In this photo, furnished by the U.S. Defense Department, a bishop consecrates the bread into the body of Christ. Is this moment of the sacrifice of Christ in the Mass its high point even if so in terms of the Eucharistic rite? Behind the priest is the tabernacle, in which previously consecrated pieces are stored. They make the room into "sacred space" continuously rather than merely during a Mass. 

Instead, the priest-centric consecration of the bread and wine is said to by the pinnacle, and the Mass itself is typically quickly ended as soon as the priest finishes washing the dishes. Unlike any experience oriented to the external stimuli of a priest holding up the consecrated species, which admittedly can be quite meaningful to a Catholic, the communing experience following the ritual transcends even the worshipper’s immediate environment and thus is more conducive to isolating the eternal (by transcending the external) and then sensing that of the eternal back in the person’s daily life, including in other people. This sensitivity is more finely tuned to them, and thus to the subtle indications of their suffering; and I suppose the experience of yearning transfers over in a way in the motivation to relieve the suffering. However, the heightened sensitivity itself may also furnish the motivation. 

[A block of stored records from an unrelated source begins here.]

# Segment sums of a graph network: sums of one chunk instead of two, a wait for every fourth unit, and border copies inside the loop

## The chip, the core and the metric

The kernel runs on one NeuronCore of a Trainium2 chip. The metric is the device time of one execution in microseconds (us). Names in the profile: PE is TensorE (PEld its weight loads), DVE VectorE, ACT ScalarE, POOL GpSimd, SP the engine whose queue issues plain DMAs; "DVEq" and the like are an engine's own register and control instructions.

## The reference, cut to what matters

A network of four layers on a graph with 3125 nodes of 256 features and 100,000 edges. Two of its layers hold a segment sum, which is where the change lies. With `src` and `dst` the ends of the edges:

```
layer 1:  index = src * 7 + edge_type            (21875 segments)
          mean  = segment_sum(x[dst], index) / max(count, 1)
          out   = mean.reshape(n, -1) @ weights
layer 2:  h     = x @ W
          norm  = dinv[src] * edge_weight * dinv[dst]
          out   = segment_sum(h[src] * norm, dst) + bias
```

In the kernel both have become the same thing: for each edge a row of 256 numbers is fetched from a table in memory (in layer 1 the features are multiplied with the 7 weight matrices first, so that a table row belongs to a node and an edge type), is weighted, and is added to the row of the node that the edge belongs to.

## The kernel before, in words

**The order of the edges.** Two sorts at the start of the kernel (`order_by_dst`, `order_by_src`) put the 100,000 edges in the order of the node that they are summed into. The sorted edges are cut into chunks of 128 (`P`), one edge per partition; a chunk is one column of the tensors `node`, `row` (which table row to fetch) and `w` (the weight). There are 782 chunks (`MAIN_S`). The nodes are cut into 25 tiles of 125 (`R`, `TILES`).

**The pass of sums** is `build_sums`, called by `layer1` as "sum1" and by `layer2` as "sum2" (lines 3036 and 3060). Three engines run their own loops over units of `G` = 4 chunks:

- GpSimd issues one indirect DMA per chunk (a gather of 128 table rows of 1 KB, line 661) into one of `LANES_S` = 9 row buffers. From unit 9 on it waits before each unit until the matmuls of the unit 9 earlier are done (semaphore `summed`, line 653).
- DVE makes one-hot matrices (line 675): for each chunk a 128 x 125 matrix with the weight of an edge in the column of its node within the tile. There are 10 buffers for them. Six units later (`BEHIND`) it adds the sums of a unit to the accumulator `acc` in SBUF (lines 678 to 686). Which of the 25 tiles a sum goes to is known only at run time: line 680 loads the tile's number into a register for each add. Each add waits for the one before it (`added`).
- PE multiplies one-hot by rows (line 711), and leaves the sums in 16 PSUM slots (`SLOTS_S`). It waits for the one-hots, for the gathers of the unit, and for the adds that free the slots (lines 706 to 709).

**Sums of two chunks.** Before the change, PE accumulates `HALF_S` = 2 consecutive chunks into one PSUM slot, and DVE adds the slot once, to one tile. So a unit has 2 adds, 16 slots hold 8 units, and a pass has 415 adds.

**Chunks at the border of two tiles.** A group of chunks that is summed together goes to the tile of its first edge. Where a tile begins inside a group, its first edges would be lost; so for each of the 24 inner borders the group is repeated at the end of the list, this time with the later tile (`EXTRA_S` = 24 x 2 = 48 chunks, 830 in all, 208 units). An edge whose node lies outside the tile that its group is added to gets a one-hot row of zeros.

In terms of liturgy generally, religious ritual can be thought of as preparation, rather than as the whole of a religious service—distinctly religious experience being the immediate objective; as the referent is both by definition and experientially inherently “beyond,” the intensity can be put on the yearning itself, especially if the religionist is willing in true humility to transcend even the given mask of eternity to the raw numinous experience itself. Put another way, the yearning itself, or communing, can extend beyond the human reception of divine revelation into our familiar categories of thoughts and images. To the detriment of such "pure" religious experience wherein the immanence of transcendence demands a heightened sensitivity, the divisive Ukrainian priest had other treasures in mind, and therein in all probability his heart and god could also be found.




[1] Andrew Higgins, “Ukrainian Church Faces Obscure Pro-Russia Revolt in its Own Ranks,” The New York Times, June 21, 2014.